Harold Roberts

Personal information
- Full name: Harold Roberts
- Date of birth: 12 January 1920
- Place of birth: Liverpool, England
- Date of death: 11 February 2007 (aged 87)
- Place of death: Chesterfield, England
- Height: 5 ft 9 in (1.75 m)
- Position(s): Outside left

Youth career
- Everton

Senior career*
- Years: Team / Apps / (Gls)
- 193?–1939: Harrowby
- 1939–1948: Chesterfield / 92 / (9)
- 1948–1951: Birmingham City / 34 / (2)
- 1951–1953: Shrewsbury Town / 70 / (16)
- 1953–195?: Scunthorpe United / 17 / (1)
- 1955–1956: Matlock Town
- 1956–1957: Gresley Rovers
- 1957–19??: Burton Albion

= Harold Roberts (footballer) =

English footballer

Harold Roberts (12 January 1920 – 11 February 2007), also known as Harry Roberts, was an English professional footballer who made 213 appearances in the Football League playing for Chesterfield, Birmingham City, Shrewsbury Town and Scunthorpe United. He played as an outside left.

==Career==
Roberts was born in Liverpool. As a 16-year-old he spent a season with Everton, and then played for Harrowby. He joined Chesterfield in September 1939, just before the Football League was suspended for the duration of the Second World War. During the war, Roberts served with No. 2 Commando. He was wounded in the legs and captured during Operation Chariot, the raid on the French port of Saint-Nazaire in 1942, and owed the possibility of a football career to the repair work carried out by a German surgeon. Roberts spent 3 1/2 years in a prisoner-of-war camp in Bremen. On his return, he lodged with Chesterfield coach and former England international Joe Spence, whose individual work with Roberts played a major role in his recovery.

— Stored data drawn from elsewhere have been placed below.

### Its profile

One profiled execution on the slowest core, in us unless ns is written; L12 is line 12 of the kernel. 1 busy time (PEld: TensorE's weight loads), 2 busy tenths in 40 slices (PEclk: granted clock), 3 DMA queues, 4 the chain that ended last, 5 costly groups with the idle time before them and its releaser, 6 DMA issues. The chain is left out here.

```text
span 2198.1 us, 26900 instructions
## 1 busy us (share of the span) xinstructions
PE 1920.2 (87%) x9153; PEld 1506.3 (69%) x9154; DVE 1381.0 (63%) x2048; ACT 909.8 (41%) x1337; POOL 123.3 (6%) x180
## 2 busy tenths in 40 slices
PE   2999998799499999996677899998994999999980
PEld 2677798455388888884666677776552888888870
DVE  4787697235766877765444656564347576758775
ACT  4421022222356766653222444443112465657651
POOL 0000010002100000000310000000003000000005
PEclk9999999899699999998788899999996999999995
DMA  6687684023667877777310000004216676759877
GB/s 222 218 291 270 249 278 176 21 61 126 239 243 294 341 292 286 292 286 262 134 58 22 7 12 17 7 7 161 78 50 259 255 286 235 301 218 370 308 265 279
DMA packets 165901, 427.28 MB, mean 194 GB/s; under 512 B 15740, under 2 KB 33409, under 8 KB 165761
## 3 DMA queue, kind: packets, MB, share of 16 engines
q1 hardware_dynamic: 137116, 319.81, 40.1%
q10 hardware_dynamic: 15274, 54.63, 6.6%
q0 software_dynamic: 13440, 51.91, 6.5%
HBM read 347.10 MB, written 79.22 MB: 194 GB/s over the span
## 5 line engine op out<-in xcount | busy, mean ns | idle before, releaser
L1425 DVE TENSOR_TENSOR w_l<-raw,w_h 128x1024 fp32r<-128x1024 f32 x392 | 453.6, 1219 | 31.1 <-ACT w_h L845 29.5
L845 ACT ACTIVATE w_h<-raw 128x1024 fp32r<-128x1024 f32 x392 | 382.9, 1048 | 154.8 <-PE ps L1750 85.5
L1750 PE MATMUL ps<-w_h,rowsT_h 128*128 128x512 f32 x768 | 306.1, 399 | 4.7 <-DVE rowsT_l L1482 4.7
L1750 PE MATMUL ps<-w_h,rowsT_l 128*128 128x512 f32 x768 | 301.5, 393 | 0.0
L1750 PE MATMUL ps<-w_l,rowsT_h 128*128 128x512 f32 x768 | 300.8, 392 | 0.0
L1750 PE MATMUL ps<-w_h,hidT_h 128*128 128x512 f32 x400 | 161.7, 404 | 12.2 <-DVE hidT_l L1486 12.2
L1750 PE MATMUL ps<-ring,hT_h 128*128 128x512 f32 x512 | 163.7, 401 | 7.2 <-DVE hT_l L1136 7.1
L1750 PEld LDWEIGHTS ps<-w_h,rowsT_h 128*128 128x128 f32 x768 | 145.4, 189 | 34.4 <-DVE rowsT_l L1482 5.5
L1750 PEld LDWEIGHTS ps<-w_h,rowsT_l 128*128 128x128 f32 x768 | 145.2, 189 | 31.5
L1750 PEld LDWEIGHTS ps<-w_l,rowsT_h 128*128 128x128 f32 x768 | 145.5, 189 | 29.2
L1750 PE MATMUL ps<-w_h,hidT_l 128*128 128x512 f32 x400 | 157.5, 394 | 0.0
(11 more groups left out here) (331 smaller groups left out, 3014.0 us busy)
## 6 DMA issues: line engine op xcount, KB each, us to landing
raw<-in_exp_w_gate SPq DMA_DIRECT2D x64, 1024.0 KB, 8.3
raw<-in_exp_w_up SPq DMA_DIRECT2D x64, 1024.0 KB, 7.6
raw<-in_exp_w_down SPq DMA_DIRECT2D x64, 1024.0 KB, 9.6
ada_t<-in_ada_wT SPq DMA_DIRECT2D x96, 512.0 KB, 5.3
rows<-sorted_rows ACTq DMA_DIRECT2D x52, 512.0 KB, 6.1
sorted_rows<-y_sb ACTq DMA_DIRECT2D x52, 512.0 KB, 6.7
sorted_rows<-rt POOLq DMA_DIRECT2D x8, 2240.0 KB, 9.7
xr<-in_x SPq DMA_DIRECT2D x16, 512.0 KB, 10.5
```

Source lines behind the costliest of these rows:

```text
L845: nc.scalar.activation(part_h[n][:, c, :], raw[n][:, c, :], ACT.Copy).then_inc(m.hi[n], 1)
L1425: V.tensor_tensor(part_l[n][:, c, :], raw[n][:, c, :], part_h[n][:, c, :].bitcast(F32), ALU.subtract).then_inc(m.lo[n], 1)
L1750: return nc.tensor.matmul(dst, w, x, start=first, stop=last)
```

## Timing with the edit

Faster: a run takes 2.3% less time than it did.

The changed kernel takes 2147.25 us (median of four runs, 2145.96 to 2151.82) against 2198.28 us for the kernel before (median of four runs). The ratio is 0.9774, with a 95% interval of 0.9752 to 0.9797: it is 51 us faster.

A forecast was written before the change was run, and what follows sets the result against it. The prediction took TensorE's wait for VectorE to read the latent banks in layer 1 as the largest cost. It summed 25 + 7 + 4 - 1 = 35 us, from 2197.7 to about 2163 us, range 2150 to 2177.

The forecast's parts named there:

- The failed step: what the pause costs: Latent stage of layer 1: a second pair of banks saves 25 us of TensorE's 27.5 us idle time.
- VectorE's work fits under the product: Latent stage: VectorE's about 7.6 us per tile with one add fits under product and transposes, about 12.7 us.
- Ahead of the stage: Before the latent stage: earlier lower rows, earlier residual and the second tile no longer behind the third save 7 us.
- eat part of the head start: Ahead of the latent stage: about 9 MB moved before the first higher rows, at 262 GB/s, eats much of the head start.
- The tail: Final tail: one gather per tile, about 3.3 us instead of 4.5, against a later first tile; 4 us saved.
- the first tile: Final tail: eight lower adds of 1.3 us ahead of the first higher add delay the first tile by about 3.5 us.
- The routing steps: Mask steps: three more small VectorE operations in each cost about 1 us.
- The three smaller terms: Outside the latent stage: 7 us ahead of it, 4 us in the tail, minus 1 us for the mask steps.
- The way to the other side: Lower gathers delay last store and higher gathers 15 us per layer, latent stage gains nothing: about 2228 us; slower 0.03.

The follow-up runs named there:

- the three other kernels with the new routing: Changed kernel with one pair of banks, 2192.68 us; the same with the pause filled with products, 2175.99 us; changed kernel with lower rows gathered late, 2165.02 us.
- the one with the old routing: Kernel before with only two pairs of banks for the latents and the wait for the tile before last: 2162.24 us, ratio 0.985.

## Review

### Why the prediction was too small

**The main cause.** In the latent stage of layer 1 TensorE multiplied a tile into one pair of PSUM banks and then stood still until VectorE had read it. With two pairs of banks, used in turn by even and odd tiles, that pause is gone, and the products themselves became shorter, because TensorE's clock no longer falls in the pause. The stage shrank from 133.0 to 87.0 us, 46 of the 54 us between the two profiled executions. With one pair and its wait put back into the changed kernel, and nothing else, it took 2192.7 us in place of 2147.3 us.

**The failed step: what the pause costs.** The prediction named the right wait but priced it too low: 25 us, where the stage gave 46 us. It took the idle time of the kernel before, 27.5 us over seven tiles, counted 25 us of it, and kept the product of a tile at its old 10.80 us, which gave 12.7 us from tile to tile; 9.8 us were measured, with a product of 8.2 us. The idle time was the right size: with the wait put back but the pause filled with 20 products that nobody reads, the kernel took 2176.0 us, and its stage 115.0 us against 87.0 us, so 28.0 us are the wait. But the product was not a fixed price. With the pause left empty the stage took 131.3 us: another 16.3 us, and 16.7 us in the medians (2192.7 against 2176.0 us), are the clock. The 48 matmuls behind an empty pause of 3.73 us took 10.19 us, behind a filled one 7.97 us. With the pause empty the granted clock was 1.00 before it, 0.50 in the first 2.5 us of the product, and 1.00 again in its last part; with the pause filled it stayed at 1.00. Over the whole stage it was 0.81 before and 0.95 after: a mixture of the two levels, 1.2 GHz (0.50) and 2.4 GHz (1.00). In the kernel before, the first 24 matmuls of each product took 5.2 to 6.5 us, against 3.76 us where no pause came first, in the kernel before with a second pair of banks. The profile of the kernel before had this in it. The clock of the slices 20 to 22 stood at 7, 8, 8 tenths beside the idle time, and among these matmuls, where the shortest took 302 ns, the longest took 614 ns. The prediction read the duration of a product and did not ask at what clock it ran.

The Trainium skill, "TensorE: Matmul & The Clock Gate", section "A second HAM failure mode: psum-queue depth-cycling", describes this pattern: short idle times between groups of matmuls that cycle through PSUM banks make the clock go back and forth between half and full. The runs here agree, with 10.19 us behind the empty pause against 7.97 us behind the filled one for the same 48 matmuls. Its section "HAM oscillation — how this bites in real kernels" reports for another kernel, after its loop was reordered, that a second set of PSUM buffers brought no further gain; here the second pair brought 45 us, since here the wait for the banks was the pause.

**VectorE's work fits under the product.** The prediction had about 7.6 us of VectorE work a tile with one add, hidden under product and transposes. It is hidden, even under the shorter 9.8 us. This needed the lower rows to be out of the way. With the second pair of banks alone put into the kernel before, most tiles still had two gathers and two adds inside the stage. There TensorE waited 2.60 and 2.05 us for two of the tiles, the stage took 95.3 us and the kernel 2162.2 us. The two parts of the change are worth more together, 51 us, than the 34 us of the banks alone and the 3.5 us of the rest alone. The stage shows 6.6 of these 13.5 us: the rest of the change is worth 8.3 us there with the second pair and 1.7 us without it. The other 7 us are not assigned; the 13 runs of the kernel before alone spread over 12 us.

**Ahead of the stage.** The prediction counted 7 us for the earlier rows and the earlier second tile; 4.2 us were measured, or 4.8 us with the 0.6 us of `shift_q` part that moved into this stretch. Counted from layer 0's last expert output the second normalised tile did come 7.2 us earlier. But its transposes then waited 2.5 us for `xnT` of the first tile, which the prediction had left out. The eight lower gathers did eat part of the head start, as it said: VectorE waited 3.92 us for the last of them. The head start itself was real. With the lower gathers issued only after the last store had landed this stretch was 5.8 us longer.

He scored on his first-team debut, in the 1945–46 FA Cup at home to York City, and made his Football League debut on 31 August 1946, in the Second Division in a 1–1 draw at home to Bradford Park Avenue. Described as "an outside-left of great distinction, ... skilful, intelligent and, above all, fast, with an excellent pin-point cross", Roberts made 92 league appearances for the club in 2 1/2 years. In November 1948 he moved on to Birmingham City, recently promoted to the First Division, for a fee of £10,600, at the time a record fee received by the Chesterfield club. During his time at Birmingham he suffered a number of injuries which restricted his appearances to 38 in a 2 1/2-year stay. At the end of the 1950–51 season, Roberts joined Shrewsbury Town of the Third Division South, where he played regularly for two seasons before finishing his league career with infrequent outings for Scunthorpe United over a further two seasons.

Roberts then played non-league football for Matlock Town, Gresley Rovers, for whom he scored 6 goals from 38 games, and Burton Albion, and helped with the coaching of Matlock Town's reserve team as they won the Central Alliance Division Two title and League Cup in the 1959–60 season. During the 1960s Roberts spent eight years as a youth worker at Staveley Chantry youth club, where he established a football team. He then returned to Chesterfield F.C., initially as an assistant youth coach, and remained at the club until 1983, when he was one of several staff dismissed by a new board of directors. He later acted as a scout for Sheffield United and Rotherham United.

Roberts was married to Dorothy and had two sons, one of whom, Peter, also played league football for Chesterfield. Harold Roberts died in hospital in Chesterfield in 2007 at the age of 87.